Eigene Kündigung nach Eigenbedarfskündigung des Vermieters - Schadensersatzansprüche bei Täuschung verwirkt?

  • ich wurde wegen Eigenbedarf gekündigt und habe im Kündigungsschreiben das Angebot erhalten, vorzeitig durch eigene Kündigung auszuziehen. Dementsprechend habe ich das Angebot angenommen und habe nach finden einer Wohnung selbst gekündigt, im guten Glauben dass der Eigenbedarf berechtigt ist und ich doppelte Mietzahlungen vermeiden wollte, ausserdem war mir nicht klar, inwiefern ich eine Wohnung zu der vom Vermieter vorgegebenen Kündigungsfrist finde. Der Eigenbedarf ist offensichtlich vorgetäuscht, da die Wohnung nun annonciert ist.

    Habe ich durch die eigene Kündigung nun meine Ansprüche auf Schadensersatz aufgrund der offensichtlich vorgetäuschten Eigenbedarfskündigung verloren, oder kann ich noch Ansprüche für den Umzug geltend machen, da meine Kündigung ja auf der vorgetäuschten Eigenbedarfskündigung basierte?

    Ich habe in der Kündigung leider nicht geschrieben, dass ich ausschliesslich aufgrund des Eigenbedarfs kündige, habe aber aber geschrieben, dass ich meinerseits die mit der in der Eigenbedarfskündigung angebotenen verkürzten Kündigungsfrist kündige und auch auf kurze Mietdauer, unerwartet eintretenden Kosten und den nicht zu vernachlässigenden Umzugskosten geschrieben. So dass eigentlich klar sein sollte, dass ich ohne die Eigenbedarfskündigung wohl nicht gekündigt hätte.

    Vielen Dank für Eure Hilfe

    Sportzfreund

  • Da Du das Angebot vom Vermieter schriftlich hast, vorab ausziehen zu können, würde ich es versuchen. Ob Du dann in deiner Kündigung keinen Bezug genommen hast, dürfte keine Rolle spielen. Hier ist ja ein klarer Zusammenhang erkennbar.

    Schnapp Dir das Schreiben des Vermieters, drucke die Annonce aus und geh damit zu einem Fachanwalt für Mietrecht.
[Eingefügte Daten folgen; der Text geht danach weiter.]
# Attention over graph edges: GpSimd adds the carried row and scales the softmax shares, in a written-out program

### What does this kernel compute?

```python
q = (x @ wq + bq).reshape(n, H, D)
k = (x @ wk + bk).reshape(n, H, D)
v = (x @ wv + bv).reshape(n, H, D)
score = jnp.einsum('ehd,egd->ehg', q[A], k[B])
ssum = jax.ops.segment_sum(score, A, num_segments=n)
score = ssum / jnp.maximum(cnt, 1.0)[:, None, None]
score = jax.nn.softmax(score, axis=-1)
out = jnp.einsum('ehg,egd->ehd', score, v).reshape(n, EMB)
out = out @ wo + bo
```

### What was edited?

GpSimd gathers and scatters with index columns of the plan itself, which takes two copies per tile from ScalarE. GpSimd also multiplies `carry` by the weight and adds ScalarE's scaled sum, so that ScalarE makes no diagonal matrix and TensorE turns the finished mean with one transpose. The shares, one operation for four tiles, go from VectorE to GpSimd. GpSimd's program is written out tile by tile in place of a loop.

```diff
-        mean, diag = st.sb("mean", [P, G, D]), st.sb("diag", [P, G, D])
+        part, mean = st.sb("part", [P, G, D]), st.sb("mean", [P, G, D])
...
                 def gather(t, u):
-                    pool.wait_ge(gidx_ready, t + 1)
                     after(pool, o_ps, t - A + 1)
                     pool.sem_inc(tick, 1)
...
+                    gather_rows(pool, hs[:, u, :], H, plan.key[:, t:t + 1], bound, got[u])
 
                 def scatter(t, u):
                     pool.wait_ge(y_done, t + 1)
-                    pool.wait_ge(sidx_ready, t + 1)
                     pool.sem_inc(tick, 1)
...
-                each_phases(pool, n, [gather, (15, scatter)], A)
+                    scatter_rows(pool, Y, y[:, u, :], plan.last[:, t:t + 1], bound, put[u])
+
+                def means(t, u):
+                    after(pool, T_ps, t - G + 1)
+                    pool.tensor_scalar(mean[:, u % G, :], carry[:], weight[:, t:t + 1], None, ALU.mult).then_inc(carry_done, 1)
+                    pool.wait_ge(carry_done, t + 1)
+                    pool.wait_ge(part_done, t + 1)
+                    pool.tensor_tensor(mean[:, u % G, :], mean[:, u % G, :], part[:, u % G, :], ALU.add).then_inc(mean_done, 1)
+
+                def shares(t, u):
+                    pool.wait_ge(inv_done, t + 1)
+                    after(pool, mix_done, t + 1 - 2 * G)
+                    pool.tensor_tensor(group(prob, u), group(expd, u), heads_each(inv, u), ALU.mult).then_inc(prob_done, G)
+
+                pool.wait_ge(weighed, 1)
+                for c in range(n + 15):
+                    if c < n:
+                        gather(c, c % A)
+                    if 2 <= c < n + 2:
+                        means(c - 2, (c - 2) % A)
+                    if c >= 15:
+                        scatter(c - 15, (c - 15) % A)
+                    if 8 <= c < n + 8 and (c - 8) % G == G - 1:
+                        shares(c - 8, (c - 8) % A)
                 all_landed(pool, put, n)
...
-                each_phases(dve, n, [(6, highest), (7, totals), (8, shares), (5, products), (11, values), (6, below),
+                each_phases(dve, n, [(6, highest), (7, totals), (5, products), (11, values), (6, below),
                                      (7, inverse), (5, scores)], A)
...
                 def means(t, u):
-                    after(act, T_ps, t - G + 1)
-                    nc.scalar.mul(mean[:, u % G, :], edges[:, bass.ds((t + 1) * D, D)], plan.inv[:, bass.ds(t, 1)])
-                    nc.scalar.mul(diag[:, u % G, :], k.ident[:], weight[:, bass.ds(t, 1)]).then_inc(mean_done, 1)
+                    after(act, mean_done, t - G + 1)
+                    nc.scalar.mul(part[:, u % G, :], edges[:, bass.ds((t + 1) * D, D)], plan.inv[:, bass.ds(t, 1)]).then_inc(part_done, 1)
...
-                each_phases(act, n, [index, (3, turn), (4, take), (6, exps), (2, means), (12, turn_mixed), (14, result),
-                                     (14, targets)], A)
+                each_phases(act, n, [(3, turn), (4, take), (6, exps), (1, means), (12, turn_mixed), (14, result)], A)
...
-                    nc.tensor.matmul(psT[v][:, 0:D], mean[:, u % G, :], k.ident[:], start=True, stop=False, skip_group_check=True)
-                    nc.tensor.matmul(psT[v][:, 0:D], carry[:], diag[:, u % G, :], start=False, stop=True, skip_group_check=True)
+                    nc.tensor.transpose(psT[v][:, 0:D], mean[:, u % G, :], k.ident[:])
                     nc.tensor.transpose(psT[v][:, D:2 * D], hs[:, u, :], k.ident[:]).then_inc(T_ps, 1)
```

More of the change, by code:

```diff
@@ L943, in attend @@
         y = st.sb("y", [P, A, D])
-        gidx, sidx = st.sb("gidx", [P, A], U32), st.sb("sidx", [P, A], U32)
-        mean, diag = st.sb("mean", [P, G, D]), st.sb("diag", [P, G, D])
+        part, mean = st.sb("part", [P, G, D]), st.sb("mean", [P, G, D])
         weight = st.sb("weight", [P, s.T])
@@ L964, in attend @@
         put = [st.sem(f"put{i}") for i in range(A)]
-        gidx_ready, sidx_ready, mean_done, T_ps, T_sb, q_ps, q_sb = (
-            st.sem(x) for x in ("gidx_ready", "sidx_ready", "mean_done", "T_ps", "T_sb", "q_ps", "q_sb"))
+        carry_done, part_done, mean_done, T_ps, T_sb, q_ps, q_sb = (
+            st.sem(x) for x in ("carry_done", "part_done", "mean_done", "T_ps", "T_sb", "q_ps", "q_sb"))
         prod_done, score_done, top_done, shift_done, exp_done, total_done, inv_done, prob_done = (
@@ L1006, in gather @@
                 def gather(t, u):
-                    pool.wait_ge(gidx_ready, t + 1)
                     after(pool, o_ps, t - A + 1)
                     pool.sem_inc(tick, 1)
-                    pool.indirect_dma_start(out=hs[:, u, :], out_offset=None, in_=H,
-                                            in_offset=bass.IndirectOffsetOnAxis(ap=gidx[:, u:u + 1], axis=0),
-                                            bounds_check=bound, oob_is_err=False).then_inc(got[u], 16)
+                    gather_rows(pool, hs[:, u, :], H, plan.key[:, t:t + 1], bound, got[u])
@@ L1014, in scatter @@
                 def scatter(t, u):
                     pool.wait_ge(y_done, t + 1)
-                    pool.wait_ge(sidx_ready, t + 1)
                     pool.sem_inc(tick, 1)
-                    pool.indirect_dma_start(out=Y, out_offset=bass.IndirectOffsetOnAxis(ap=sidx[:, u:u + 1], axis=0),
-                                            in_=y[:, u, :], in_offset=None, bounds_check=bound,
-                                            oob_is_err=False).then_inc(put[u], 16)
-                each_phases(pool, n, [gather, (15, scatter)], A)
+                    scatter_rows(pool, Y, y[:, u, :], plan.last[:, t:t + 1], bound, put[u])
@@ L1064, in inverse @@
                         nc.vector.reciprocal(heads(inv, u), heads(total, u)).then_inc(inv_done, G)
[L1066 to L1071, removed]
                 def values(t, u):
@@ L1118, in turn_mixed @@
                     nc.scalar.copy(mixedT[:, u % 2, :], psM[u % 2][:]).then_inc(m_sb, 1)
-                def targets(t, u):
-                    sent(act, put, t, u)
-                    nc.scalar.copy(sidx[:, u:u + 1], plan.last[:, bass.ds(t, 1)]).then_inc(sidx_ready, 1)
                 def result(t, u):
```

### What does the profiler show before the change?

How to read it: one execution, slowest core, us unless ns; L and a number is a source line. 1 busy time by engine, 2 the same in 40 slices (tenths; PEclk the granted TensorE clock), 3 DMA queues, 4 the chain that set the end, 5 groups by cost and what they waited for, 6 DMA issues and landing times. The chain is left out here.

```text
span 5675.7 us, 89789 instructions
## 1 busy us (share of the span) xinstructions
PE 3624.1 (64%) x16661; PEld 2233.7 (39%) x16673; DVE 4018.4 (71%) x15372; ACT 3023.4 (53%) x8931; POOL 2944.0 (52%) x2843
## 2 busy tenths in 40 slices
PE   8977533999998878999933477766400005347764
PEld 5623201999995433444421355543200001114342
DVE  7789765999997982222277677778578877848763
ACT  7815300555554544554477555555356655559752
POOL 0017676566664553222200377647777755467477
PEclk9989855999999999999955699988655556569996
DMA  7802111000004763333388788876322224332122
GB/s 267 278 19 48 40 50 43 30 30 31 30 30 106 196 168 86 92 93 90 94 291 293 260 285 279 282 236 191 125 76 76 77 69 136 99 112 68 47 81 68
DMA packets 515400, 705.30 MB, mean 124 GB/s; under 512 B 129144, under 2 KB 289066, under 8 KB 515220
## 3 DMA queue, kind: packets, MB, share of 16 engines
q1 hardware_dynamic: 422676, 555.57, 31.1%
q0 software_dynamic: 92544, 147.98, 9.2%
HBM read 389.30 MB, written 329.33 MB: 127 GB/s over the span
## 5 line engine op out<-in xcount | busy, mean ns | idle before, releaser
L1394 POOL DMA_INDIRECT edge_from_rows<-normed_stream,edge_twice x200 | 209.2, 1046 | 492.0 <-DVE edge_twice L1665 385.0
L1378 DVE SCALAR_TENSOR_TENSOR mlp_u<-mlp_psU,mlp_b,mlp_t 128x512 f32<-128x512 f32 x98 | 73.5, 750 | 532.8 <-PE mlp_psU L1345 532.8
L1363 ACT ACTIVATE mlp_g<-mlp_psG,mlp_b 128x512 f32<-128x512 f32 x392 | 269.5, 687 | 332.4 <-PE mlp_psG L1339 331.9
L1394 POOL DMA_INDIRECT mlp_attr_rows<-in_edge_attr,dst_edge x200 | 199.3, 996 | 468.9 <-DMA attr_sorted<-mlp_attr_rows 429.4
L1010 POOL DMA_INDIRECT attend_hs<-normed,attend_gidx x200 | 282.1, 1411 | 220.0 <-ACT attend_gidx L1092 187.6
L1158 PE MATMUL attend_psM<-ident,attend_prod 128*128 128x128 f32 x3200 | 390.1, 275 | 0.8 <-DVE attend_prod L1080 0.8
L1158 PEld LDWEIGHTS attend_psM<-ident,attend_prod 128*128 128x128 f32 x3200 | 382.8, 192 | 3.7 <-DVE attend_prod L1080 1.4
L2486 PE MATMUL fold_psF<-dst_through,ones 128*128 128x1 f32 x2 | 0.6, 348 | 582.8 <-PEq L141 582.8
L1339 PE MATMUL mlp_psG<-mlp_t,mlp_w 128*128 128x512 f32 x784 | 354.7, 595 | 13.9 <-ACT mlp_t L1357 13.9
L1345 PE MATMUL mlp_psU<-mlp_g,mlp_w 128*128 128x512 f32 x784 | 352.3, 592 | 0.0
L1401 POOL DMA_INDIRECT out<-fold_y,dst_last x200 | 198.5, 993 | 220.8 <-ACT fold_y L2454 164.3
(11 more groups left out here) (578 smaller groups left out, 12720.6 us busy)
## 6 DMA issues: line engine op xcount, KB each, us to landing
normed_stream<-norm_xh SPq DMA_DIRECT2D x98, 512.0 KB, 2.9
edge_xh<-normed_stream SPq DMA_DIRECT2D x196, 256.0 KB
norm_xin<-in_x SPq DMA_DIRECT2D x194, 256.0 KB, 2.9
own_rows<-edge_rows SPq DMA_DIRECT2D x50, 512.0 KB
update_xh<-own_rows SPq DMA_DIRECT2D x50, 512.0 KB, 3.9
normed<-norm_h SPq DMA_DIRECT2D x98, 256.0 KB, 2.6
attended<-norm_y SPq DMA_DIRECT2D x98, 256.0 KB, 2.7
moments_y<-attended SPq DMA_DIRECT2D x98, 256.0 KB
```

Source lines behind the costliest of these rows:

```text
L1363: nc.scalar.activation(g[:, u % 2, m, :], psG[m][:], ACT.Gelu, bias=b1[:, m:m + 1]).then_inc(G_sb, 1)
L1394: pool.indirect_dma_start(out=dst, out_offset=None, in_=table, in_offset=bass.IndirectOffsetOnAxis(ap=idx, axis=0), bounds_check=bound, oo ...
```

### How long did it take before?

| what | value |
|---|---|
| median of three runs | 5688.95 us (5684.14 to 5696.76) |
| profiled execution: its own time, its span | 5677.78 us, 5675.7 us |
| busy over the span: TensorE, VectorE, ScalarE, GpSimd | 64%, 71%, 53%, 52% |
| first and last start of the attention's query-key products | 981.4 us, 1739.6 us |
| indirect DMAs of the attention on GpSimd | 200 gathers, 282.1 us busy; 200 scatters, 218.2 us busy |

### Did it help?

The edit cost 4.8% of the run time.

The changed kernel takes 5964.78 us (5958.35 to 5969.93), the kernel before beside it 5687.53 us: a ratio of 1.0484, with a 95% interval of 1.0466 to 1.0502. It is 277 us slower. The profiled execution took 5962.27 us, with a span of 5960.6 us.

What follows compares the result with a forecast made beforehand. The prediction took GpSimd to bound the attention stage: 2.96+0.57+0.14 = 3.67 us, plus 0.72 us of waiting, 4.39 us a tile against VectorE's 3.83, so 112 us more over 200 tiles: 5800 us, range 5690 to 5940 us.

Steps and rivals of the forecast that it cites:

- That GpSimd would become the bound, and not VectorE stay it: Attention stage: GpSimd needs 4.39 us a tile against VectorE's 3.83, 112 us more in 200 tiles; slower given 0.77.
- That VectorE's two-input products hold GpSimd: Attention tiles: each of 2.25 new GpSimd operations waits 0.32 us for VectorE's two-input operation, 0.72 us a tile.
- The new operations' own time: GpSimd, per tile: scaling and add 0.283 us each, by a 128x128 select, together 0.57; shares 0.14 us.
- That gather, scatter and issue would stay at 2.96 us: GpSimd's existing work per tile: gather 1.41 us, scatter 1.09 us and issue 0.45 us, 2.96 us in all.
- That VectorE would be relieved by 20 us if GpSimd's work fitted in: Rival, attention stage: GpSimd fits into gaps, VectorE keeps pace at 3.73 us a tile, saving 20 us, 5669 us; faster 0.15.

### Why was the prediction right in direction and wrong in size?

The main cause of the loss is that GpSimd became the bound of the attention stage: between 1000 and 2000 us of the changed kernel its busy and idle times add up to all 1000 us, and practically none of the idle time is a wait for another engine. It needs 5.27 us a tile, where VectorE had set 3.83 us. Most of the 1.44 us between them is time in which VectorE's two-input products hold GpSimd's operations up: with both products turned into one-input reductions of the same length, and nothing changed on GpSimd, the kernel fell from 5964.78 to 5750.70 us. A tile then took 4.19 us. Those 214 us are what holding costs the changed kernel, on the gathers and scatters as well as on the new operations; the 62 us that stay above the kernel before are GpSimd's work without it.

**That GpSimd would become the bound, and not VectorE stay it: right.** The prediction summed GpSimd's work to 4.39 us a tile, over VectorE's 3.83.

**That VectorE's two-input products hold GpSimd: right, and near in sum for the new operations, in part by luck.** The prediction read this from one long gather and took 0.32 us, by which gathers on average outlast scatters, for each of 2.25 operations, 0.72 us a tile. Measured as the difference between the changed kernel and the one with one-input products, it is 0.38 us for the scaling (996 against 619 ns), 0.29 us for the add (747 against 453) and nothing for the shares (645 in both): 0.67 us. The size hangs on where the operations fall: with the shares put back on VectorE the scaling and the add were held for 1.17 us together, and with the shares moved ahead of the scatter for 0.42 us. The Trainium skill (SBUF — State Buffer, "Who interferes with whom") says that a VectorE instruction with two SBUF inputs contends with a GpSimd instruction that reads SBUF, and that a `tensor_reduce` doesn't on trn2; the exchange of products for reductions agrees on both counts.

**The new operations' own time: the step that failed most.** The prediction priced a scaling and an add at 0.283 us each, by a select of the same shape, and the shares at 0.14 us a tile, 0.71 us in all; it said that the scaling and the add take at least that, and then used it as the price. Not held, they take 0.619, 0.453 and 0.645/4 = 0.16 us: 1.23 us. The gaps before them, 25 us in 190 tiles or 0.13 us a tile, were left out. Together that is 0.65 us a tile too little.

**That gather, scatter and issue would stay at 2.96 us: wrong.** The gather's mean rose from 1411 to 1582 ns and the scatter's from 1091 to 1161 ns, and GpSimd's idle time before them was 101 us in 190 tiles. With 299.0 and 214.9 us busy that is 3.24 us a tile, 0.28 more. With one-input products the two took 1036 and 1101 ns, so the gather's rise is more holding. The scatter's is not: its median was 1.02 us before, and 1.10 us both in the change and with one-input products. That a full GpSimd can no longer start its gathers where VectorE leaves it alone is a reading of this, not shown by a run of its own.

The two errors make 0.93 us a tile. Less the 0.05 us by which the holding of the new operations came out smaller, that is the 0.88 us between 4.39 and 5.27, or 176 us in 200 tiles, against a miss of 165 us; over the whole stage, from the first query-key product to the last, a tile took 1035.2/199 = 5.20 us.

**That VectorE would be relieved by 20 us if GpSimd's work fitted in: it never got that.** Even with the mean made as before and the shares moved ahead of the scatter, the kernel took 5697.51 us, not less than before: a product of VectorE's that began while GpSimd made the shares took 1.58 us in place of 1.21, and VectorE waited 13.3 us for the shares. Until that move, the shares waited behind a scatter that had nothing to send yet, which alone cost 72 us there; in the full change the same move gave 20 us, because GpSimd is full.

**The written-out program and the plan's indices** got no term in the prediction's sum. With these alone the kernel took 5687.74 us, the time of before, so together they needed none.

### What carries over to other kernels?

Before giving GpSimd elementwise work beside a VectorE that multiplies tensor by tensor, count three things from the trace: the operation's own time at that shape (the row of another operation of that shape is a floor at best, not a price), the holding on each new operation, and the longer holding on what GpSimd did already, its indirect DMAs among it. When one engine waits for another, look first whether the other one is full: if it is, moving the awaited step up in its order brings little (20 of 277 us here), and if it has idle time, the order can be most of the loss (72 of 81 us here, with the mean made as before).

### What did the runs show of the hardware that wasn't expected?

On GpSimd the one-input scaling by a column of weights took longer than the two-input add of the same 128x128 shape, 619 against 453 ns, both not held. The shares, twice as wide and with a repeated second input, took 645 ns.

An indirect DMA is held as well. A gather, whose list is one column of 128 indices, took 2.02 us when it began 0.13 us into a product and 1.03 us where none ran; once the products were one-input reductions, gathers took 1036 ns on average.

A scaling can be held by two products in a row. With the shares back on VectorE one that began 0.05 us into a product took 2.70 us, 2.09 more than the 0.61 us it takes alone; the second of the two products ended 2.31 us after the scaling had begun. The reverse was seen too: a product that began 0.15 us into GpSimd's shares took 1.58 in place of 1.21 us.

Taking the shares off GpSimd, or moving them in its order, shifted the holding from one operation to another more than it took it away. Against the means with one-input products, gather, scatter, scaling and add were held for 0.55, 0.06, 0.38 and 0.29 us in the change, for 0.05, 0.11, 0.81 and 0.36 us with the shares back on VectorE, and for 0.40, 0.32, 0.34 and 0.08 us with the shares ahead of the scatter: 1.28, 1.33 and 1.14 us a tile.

    Meine Antworten beruhen aus meiner persönlichen Erfahrung und stellen keine Rechtsberatung dar.

  • anzusetzende Stundenkosten, da ich viel selber gemacht habe.

    Da sieht es schlecht aus, außer du hast damit innerhalb deines eigenen Beruf gearbeitet.

    Wohlgemerkt muss der Eigenbedarf nicht vorgetäuscht sein, sondern kann sich auch anderweitig erledigt haben. Du musst also erstmal nachweisen, dass dieser vorgetäuscht war und dafür reicht eine erneute Vermietung grundsätzlich nicht aus.

    Aber die Einzelheiten wird dann der Anwalt erläutern.